The audience parameter is required and should be the URL of the IAP-protected resource you want to access.

Getting an IAP Token

# Get an IAP token
token = iap.token
print(f"IAP Token: {token}")

The token property automatically handles token generation, either by: 1. Getting a token from the GCP metadata server (when running on GCP) 2. Getting a token using the service account credentials (when running outside GCP)

Using IAP Headers

# Get headers for IAP-protected requests
headers = iap.headers
print(f"IAP Headers: {headers}")

# Use the headers in a request
import requests

response = requests.get(
    url="https://example.com",
    headers=headers
)
print(f"Response: {response.text}")

The headers property returns a dictionary with the Authorization header set to "Bearer {token}".

Example: Accessing an IAP-Protected Cloud Run Service

from gcp_pilot.iap import IdentityAwareProxy
import requests

# Initialize IAP for a Cloud Run service
iap = IdentityAwareProxy(audience="https://my-service-abcdef-uc.a.run.app")

# Make a request to the IAP-protected service
response = requests.get(
    url="https://my-service-abcdef-uc.a.run.app",
    headers=iap.headers
)

# Process the response
if response.status_code == 200:
    print("Successfully accessed IAP-protected service")
    print(f"Response: {response.json()}")
else:
    print(f"Failed to access IAP-protected service: {response.status_code}")
    print(f"Error: {response.text}")

Example: Accessing an IAP-Protected App Engine Service

from gcp_pilot.iap import IdentityAwareProxy
import requests

# Initialize IAP for an App Engine service
iap = IdentityAwareProxy(audience="https://my-service-dot-my-project.appspot.com")

# Make a request to the IAP-protected service
response = requests.get(
    url="https://my-service-dot-my-project.appspot.com",
    headers=iap.headers
)

# Process the response
if response.status_code == 200:
    print("Successfully accessed IAP-protected service")
    print(f"Response: {response.json()}")
else:
    print(f"Failed to access IAP-protected service: {response.status_code}")
    print(f"Error: {response.text}")

Example: Accessing an IAP-Protected Compute Engine Service

from gcp_pilot.iap import IdentityAwareProxy
import requests

# Initialize IAP for a Compute Engine service
iap = IdentityAwareProxy(audience="https://my-vm-ip.region.c.my-project.internal")
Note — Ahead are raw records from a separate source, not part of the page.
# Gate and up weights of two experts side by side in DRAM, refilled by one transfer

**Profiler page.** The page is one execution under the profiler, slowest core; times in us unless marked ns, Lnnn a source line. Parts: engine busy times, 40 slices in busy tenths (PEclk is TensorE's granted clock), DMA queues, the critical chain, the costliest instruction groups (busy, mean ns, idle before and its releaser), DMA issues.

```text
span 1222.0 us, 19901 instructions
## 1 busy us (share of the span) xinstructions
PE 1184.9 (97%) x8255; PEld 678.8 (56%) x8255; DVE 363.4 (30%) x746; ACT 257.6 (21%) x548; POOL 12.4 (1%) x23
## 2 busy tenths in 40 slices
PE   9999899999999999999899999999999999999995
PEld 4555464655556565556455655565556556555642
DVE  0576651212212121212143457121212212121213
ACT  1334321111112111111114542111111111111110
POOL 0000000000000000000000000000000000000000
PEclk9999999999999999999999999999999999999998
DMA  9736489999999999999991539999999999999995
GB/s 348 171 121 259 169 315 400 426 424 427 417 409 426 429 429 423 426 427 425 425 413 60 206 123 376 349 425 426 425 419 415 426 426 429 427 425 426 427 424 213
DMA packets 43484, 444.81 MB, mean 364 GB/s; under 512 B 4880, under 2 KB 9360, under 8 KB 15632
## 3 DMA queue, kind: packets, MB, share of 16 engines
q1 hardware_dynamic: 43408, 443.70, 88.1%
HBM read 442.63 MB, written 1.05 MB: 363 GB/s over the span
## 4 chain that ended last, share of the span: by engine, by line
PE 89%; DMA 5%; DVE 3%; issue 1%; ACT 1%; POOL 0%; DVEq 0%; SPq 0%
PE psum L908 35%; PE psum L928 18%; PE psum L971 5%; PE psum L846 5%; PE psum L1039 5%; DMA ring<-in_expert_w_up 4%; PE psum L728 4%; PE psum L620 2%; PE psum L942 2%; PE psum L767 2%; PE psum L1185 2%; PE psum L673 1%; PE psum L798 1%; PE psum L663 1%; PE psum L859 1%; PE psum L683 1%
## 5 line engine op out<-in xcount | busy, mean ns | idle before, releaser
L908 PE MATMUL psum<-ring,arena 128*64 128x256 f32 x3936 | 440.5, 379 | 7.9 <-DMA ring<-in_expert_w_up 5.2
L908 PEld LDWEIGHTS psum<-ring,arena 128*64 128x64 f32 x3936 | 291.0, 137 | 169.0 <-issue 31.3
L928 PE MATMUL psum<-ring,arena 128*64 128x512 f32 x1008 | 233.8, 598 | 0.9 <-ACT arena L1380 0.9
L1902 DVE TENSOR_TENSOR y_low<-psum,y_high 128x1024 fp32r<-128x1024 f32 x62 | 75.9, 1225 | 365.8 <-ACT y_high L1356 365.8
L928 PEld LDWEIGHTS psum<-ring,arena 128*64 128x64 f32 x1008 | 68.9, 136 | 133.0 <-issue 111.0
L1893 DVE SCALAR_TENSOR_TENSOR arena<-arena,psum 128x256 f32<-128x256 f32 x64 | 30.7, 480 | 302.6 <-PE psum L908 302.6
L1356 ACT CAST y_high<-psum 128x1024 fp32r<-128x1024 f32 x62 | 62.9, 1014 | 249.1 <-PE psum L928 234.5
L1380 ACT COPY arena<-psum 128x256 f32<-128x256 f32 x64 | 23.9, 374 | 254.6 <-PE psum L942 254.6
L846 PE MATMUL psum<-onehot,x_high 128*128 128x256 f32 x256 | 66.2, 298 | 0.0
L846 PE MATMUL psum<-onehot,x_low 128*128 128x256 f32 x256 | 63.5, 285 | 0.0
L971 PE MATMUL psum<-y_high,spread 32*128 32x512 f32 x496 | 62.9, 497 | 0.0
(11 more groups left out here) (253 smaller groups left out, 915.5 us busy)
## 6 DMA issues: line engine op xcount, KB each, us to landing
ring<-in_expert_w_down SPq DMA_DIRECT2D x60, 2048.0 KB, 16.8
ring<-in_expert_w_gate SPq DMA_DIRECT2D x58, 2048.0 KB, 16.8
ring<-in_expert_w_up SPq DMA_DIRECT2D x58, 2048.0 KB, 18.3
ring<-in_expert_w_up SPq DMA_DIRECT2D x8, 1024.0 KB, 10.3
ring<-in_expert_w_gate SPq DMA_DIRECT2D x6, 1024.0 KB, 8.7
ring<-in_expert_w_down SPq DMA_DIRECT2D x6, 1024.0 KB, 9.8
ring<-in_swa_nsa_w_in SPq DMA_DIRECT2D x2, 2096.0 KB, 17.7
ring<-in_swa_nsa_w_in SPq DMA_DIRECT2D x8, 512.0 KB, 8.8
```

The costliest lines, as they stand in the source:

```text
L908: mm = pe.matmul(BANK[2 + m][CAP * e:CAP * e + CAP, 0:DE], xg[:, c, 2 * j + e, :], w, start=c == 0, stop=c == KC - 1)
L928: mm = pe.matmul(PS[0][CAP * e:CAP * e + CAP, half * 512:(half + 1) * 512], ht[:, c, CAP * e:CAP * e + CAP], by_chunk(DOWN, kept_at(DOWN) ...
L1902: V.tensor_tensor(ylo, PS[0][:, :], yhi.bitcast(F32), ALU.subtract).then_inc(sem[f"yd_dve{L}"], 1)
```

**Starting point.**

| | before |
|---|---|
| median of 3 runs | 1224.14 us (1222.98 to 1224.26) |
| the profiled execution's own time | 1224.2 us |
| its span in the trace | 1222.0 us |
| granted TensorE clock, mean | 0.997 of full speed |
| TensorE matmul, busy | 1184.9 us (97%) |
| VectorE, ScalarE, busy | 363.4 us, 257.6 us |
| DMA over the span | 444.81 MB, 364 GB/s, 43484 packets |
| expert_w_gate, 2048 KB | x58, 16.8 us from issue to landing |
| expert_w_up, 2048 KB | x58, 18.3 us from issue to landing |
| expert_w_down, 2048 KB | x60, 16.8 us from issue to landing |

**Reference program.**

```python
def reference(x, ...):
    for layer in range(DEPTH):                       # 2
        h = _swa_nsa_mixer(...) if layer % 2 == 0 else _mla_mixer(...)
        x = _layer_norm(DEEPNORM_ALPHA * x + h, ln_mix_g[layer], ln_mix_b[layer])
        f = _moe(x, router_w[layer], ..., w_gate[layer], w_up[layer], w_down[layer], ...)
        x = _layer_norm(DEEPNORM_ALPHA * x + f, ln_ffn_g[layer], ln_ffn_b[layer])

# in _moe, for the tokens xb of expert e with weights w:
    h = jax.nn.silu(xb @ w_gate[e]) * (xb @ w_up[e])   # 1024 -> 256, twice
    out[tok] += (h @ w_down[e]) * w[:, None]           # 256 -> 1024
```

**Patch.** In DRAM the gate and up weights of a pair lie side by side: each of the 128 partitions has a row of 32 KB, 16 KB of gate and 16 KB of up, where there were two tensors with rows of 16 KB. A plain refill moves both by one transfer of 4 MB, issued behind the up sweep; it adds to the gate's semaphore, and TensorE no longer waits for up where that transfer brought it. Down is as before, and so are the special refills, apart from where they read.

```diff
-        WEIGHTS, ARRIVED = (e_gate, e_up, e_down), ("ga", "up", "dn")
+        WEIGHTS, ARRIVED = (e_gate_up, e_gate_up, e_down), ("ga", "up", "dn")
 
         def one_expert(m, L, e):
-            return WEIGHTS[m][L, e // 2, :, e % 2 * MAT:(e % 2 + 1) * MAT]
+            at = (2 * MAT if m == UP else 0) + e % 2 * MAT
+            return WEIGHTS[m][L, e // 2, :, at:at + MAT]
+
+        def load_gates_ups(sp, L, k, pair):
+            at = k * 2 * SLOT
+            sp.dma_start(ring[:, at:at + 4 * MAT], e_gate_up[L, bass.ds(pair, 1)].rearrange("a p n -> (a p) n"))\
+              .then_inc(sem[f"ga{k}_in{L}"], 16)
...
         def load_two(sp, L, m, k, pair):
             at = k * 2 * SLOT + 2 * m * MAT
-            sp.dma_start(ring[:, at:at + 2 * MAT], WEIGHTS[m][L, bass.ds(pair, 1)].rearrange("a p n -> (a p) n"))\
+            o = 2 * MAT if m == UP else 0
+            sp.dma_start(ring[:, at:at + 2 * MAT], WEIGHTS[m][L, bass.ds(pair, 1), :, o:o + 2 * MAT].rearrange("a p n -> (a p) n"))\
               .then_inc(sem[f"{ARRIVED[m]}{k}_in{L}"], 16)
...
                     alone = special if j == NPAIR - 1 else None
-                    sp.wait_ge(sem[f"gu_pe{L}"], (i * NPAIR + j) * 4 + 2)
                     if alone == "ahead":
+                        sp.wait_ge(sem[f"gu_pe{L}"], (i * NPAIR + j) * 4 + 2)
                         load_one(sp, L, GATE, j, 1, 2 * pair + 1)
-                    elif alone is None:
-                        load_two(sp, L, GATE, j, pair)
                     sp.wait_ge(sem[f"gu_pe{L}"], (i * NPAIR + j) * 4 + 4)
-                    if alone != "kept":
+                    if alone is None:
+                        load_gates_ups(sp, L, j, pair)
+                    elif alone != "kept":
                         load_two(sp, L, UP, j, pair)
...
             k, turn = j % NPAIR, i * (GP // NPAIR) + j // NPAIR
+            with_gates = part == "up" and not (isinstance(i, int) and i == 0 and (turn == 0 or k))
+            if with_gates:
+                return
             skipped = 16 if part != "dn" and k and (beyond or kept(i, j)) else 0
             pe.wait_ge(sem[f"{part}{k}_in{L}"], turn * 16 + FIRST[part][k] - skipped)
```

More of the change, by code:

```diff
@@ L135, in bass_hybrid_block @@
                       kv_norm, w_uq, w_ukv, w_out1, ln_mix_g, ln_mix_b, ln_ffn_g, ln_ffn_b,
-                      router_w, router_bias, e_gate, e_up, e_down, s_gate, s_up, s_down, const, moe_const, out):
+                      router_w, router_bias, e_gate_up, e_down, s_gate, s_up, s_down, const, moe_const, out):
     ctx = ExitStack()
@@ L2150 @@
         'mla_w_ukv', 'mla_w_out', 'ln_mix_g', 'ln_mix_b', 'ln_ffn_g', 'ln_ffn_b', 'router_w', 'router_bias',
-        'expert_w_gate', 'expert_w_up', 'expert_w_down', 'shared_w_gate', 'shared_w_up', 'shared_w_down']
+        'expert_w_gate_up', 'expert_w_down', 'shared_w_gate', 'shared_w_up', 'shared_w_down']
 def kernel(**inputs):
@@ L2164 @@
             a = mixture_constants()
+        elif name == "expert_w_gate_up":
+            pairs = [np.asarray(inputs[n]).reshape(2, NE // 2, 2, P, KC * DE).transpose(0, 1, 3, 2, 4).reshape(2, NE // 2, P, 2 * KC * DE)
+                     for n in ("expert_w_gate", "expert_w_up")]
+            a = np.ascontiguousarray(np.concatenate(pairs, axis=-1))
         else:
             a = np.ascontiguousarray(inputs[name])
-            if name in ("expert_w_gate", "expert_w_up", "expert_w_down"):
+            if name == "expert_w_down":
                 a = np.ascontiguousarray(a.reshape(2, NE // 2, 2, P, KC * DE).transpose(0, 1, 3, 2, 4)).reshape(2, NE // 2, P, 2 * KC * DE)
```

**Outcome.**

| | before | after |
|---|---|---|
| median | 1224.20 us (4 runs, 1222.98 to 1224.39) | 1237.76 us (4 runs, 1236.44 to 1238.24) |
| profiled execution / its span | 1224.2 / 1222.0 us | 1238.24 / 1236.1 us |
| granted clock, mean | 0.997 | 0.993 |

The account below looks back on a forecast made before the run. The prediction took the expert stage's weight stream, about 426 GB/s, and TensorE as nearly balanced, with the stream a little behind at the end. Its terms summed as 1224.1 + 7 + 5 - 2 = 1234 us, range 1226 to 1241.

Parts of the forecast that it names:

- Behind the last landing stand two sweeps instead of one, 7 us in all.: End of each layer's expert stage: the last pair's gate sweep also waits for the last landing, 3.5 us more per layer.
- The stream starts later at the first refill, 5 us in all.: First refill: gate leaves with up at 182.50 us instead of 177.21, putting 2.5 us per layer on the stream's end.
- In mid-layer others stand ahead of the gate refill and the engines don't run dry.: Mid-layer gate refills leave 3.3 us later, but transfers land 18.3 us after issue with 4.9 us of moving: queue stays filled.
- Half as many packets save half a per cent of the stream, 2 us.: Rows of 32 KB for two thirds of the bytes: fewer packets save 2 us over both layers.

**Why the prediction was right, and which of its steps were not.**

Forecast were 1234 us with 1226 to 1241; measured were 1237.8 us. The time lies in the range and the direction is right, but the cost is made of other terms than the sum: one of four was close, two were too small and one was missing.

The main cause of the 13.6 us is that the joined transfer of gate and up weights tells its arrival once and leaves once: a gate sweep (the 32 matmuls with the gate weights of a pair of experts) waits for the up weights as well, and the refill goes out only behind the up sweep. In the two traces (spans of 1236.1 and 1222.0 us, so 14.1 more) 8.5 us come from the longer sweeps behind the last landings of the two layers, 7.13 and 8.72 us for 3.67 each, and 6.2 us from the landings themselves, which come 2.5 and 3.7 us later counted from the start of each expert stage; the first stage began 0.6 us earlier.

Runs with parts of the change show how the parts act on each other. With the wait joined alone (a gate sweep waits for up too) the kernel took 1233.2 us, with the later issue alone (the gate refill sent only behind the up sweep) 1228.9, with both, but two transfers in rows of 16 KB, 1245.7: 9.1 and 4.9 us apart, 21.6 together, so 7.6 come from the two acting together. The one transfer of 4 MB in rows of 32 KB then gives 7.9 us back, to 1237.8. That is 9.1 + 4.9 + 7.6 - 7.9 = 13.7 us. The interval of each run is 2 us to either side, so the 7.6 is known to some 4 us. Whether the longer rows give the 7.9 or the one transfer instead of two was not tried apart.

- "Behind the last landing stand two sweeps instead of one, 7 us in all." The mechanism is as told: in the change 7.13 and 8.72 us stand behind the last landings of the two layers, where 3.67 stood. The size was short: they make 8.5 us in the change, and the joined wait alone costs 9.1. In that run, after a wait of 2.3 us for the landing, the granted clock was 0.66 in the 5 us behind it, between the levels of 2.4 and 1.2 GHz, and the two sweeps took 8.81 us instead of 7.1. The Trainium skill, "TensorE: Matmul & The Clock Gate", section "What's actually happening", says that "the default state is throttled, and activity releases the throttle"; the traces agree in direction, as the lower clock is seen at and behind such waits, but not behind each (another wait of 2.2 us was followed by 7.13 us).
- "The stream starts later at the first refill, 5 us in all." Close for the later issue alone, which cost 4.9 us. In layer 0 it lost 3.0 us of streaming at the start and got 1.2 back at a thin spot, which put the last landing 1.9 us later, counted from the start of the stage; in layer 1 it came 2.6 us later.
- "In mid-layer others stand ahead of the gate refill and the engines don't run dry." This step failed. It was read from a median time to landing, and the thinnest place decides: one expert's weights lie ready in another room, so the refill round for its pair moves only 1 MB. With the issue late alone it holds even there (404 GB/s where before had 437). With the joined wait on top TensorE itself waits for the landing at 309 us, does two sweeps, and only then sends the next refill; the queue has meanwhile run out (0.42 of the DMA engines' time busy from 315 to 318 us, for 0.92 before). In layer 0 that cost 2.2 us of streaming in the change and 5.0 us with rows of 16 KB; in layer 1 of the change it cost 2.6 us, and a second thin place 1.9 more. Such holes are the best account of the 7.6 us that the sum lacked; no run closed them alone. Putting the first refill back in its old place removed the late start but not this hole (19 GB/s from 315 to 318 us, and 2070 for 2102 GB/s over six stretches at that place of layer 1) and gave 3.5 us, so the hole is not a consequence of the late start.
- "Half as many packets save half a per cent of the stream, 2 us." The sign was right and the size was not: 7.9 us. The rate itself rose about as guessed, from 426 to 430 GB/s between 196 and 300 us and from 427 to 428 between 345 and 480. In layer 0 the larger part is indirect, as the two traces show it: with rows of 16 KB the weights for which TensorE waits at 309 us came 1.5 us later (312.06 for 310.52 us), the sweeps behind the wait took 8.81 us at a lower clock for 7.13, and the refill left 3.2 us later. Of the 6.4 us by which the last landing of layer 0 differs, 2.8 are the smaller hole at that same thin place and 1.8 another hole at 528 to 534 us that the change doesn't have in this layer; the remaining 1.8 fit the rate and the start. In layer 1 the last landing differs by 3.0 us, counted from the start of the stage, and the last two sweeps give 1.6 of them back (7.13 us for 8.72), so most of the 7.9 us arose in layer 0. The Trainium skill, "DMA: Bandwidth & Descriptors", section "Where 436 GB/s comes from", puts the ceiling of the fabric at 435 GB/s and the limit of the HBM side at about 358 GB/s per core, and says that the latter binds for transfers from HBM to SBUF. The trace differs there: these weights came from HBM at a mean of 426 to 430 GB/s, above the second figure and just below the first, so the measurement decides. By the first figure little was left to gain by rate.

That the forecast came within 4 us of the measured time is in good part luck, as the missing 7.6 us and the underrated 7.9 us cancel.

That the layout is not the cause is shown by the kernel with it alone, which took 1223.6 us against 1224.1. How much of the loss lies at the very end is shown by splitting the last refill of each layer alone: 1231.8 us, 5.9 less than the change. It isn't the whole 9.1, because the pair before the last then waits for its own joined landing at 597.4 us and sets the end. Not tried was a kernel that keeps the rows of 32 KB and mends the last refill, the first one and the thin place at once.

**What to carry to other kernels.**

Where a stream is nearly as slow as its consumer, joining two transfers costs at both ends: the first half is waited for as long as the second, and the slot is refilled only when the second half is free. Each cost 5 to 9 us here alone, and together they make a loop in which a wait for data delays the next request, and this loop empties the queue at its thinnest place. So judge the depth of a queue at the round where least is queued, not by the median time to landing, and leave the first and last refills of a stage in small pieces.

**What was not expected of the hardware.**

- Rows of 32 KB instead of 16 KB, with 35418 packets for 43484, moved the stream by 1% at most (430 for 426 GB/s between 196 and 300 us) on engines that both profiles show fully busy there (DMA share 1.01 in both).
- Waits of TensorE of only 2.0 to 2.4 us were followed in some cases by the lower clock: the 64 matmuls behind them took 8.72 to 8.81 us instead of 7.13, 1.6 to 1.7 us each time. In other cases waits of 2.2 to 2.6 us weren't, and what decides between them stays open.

# Make a request to the IAP-protected service
response = requests.get(
    url="https://my-vm-ip.region.c.my-project.internal",
    headers=iap.headers
)

# Process the response
if response.status_code == 200:
    print("Successfully accessed IAP-protected service")
    print(f"Response: {response.json()}")
else:
    print(f"Failed to access IAP-protected service: {response.status_code}")
    print(f"Error: {response.text}")

Error Handling

The IAP class handles common errors and automatically falls back to alternative token generation methods:

from gcp_pilot.iap import IdentityAwareProxy
import requests

try:
    # Initialize IAP
    iap = IdentityAwareProxy(audience="https://example.com")

    # Get a token
    token = iap.token

    # Make a request
    response = requests.get(
        url="https://example.com",
        headers=iap.headers
    )

    # Check for HTTP errors
    response.raise_for_status()

except requests.exceptions.ConnectionError:
    print("Failed to connect to the metadata server, falling back to service account credentials")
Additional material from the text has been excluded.